In Downey v. Hoffer, supra, this court assumes, with the court below, that the purchase by Downey was purely for a speculative purpose, and says : “ The mischief resulting from a sale of the policy for purposes of speculating on human life is so contrary to the policy of the law, and so in conflict with the just principles of life insurance that it is unsafe to relax the rule that the holder of the policy must have some pecuniary interest in the life of the insured.” And so with all the other cases cited by appellee where no recovery by the assignee
There may be an insurable interest not accompanied by kinship. Such interest implies a pecuniary interest present or prospective: Cook on Life Insurance, sec. 59. A moral obligation is sufficient to support it: Ferguson v. Mass. M. Ins. Co., 32 Hun, 306. A creditor has an insurable interest in the life of his debtor who has been discharged in bankruptcy. Says May on Insurance, sec. 107: “ The relationship seems to be of but little importance, except as tending to give rise to the circumstances which justify the expectation. Indeed, the doctrine of the latest of the Massachusetts cases before cited, is broad enough to cover a case where there is no relationship at all, save one perhaps of mere friendship, if the circumstances are such as to show that the loss of the insured life will probably result in pecuniary disadvantage to the person procuring the insurance.” Here the plaintiff had nothing whatever to do with the procurement of the policy or its assignment; paid no part of the premium, and, so far as appears, never expected to pay any, for she was ignorant of its existence during the lifetime of the insured. She had substantial grounds for expecting decided pecuniary advantage from his life. Wiry then should the contract be termed speculative? Her expectancy, except in the one feature, the absence of legal obligation to enforce it, was as well founded as that of a wife or creditor.

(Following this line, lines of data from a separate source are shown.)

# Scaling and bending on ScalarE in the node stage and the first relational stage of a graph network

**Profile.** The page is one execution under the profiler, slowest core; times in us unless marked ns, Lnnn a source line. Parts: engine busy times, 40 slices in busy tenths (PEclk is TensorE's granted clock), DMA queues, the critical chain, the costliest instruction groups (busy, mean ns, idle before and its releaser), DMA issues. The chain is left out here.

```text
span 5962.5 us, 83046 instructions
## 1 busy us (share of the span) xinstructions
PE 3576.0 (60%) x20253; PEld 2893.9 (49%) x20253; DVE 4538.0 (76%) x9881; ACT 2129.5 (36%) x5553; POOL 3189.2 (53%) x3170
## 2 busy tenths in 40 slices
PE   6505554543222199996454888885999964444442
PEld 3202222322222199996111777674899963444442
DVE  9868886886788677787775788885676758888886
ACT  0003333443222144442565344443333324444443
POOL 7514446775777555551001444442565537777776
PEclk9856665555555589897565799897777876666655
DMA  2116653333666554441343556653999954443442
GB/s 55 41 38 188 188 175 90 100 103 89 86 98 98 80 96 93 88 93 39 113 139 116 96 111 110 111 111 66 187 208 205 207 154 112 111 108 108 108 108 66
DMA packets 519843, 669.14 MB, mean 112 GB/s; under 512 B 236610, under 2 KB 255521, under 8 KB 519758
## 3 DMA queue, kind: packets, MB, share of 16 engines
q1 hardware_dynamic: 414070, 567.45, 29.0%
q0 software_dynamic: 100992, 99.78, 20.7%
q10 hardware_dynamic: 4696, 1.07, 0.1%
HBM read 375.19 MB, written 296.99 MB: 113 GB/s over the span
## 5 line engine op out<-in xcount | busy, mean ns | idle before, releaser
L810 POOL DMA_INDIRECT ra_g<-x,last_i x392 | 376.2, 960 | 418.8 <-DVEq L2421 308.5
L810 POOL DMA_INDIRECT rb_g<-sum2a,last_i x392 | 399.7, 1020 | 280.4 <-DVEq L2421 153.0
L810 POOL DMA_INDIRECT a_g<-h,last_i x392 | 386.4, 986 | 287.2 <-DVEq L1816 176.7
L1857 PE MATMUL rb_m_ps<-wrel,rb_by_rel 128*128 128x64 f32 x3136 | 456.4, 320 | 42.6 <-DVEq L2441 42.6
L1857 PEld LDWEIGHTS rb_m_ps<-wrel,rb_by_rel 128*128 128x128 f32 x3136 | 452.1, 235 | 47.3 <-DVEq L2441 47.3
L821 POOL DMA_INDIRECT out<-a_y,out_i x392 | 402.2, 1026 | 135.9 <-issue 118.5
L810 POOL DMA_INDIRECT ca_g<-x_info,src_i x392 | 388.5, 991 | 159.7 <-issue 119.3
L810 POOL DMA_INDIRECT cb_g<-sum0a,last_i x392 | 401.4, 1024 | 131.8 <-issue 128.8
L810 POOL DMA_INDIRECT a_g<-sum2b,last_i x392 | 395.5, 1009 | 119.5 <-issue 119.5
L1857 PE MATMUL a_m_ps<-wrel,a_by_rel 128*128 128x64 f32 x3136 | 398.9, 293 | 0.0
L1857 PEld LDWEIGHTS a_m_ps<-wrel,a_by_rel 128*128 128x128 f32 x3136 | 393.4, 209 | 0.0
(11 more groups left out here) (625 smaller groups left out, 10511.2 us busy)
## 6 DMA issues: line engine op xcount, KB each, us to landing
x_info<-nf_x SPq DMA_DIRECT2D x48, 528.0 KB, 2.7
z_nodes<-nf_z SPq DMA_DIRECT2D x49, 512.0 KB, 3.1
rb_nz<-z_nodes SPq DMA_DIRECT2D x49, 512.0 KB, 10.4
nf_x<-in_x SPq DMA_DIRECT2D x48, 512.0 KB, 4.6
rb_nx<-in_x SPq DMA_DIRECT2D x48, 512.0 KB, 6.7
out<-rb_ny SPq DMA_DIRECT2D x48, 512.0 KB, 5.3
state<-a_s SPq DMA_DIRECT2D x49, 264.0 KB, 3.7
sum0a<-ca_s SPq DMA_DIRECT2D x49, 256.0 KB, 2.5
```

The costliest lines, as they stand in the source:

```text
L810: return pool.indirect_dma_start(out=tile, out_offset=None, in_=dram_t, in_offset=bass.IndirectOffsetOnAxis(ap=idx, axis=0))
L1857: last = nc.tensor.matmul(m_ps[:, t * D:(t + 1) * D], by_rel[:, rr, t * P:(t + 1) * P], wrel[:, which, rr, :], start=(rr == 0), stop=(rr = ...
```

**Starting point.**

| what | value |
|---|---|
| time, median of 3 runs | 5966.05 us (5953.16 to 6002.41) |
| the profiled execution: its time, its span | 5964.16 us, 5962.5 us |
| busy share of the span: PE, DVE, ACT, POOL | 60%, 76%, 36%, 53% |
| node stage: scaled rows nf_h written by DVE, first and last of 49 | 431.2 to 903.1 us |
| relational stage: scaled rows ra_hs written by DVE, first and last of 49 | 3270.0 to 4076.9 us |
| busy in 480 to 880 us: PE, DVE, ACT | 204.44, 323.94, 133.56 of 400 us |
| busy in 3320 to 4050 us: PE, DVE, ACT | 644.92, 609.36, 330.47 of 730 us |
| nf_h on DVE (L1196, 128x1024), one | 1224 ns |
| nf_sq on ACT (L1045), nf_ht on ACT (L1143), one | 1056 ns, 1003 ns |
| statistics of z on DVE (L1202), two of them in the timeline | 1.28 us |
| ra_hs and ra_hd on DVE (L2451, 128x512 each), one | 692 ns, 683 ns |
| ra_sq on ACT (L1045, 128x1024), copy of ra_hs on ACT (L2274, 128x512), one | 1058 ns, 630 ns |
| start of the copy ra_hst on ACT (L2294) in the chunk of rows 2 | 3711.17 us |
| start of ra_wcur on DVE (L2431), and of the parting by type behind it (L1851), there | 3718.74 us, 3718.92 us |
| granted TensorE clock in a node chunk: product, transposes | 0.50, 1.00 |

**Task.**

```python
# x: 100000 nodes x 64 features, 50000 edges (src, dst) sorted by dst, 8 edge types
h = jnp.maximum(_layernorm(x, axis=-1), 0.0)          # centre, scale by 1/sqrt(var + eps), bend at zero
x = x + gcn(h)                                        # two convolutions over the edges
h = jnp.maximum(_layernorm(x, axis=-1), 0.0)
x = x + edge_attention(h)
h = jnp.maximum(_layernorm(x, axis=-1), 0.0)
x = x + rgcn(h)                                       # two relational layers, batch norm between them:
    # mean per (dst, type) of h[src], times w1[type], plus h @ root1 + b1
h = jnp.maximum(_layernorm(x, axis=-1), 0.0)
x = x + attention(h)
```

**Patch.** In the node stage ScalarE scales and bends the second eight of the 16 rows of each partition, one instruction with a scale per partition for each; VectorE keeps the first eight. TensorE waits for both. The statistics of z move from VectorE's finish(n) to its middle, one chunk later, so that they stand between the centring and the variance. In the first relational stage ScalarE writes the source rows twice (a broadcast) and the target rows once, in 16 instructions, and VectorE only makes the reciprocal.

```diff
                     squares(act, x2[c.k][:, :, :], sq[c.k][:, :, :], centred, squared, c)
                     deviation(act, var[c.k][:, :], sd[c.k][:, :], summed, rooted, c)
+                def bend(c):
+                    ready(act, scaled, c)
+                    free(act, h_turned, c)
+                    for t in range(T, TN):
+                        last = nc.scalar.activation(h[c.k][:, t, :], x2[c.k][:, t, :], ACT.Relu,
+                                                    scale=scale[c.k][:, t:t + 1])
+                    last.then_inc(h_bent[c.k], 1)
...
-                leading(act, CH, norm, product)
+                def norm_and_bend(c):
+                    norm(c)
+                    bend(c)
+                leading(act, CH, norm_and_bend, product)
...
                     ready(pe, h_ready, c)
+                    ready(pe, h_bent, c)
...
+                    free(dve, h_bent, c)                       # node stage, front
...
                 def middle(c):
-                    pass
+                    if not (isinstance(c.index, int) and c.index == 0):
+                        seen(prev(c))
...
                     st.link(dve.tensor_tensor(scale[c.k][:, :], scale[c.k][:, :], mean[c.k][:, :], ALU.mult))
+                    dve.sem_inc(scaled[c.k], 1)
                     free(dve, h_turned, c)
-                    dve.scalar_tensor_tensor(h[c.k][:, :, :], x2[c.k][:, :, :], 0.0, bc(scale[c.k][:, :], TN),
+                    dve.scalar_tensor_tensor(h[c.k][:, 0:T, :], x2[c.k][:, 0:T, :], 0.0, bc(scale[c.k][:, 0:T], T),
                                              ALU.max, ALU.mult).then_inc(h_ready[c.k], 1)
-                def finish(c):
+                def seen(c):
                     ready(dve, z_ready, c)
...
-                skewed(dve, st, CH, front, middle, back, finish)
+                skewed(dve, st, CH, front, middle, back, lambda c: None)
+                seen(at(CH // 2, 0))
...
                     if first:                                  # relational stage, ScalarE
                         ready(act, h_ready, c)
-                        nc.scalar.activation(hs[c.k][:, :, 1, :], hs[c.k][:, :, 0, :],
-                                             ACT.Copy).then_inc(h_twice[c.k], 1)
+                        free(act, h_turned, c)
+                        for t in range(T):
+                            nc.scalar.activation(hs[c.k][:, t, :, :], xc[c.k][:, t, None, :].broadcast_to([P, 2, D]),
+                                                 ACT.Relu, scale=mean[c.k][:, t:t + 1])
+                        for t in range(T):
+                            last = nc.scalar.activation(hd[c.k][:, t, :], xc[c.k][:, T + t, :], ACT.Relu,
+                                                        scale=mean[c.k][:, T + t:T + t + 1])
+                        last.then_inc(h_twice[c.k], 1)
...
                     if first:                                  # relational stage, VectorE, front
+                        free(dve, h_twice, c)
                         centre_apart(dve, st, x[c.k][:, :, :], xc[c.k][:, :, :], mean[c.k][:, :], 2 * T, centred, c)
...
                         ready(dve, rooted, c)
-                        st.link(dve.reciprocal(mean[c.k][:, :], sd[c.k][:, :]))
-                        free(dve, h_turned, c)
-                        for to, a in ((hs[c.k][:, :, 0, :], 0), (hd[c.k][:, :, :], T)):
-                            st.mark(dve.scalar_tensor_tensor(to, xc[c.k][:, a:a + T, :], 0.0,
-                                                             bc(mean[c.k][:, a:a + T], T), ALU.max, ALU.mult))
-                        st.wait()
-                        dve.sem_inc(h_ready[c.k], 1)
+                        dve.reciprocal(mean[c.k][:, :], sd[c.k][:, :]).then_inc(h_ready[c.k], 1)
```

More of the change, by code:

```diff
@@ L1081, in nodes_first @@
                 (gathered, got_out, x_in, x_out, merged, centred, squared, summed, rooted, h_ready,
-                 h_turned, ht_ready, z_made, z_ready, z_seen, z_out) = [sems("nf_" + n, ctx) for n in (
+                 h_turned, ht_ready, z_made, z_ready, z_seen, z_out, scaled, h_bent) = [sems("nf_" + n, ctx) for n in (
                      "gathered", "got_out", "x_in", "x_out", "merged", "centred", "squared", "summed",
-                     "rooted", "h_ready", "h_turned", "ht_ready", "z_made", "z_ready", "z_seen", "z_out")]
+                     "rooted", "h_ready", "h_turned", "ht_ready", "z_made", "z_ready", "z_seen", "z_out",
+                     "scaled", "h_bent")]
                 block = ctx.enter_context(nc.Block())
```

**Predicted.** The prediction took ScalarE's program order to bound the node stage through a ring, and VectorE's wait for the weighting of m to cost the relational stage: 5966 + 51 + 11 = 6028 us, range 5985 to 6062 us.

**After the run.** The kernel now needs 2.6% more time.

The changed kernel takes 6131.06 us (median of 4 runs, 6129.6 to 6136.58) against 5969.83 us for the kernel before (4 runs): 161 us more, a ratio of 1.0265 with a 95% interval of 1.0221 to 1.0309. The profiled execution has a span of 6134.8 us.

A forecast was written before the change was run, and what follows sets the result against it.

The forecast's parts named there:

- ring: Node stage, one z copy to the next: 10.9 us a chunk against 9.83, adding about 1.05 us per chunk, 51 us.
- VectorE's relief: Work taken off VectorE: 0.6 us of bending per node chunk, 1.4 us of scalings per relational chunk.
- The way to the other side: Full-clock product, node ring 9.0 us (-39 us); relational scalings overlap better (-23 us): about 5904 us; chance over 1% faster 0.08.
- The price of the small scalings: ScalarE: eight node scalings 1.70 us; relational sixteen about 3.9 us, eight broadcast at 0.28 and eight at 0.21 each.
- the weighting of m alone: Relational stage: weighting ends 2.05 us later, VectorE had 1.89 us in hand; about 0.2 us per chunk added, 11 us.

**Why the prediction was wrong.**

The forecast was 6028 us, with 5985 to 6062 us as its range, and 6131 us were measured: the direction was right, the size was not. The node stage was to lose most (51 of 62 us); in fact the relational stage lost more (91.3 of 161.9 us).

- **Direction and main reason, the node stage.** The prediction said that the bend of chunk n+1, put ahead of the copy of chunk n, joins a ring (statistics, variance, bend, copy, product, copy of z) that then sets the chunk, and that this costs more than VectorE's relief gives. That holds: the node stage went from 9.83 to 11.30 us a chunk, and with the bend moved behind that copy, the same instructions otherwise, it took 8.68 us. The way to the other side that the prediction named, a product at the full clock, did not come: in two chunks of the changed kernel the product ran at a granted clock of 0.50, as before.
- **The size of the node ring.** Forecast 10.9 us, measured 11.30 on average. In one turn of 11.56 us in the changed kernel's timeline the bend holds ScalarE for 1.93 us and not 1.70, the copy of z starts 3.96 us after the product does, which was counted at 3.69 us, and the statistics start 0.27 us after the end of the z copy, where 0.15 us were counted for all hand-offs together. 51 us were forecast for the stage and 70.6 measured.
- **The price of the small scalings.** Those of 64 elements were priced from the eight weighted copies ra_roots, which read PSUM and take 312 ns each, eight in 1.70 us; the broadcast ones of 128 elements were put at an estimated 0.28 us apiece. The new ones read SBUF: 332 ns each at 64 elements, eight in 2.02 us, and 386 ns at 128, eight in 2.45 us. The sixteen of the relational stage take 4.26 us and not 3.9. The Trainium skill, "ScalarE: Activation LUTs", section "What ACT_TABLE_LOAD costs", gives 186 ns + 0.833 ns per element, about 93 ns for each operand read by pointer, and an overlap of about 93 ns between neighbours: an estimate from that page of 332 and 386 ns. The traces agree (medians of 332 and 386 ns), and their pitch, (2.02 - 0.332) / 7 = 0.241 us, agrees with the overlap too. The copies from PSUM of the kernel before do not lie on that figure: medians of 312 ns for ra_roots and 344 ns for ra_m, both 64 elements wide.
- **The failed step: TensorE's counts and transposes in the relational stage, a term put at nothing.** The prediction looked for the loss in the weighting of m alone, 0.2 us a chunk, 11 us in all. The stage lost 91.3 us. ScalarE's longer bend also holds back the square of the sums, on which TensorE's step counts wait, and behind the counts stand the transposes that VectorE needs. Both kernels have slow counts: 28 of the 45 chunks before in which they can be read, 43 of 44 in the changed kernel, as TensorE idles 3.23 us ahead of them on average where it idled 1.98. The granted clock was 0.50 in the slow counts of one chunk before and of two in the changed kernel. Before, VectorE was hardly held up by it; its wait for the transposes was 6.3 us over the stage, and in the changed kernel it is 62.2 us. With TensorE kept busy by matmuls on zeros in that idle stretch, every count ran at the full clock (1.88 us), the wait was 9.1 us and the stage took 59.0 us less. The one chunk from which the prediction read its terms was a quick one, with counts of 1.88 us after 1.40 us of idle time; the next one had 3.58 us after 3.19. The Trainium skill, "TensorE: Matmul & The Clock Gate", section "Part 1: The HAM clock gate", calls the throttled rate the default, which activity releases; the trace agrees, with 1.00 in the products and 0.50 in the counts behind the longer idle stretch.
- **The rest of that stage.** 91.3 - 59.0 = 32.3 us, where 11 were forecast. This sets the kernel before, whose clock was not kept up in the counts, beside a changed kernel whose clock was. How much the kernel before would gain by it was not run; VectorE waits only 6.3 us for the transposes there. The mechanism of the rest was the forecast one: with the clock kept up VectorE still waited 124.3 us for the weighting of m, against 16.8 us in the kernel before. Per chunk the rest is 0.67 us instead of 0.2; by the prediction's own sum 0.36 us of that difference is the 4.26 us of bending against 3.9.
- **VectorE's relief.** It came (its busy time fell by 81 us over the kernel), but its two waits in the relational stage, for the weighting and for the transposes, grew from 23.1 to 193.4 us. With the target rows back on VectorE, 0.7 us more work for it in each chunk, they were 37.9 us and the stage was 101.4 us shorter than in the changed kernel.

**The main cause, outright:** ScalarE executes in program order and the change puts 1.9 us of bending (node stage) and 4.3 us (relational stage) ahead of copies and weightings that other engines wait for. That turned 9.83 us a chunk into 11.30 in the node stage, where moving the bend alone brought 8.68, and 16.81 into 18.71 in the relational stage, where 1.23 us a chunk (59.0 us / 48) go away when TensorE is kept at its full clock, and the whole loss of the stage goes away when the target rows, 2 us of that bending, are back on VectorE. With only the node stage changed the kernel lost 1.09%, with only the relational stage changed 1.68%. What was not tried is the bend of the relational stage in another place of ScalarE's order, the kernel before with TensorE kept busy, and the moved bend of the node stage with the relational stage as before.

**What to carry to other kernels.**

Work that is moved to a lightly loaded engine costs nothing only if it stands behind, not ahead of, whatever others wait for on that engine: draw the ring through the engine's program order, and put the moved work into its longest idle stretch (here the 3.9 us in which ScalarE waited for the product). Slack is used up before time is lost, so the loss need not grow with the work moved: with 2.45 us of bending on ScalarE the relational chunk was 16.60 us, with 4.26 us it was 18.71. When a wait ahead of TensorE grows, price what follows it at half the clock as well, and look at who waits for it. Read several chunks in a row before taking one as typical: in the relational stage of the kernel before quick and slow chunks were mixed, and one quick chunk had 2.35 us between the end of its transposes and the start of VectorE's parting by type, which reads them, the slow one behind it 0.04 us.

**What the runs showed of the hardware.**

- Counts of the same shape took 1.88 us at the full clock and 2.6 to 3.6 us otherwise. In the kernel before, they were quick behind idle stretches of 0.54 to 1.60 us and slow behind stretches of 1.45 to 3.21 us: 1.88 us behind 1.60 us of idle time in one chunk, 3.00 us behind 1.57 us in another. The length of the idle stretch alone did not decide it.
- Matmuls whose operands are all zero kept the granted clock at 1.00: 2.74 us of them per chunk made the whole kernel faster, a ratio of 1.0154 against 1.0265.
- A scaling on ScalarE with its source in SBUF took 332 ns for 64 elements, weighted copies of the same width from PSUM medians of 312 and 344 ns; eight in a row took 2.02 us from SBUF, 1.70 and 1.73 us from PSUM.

If a voluntary copartnership gives to each partner an insurable interest in the lives of the others; if the relation of superintendent or manager of a business concern gives to his employers an insurable interest in the life of the superintendent or manager, as is well settled, then the voluntary relation here gave to this plaintiff an insurable interest in the life of one who, in all pecuniary respects, occupied towards her the place of a parent, and the court below ought not to have held otherwise.
The judgment is reversed and a procedendo is awarded.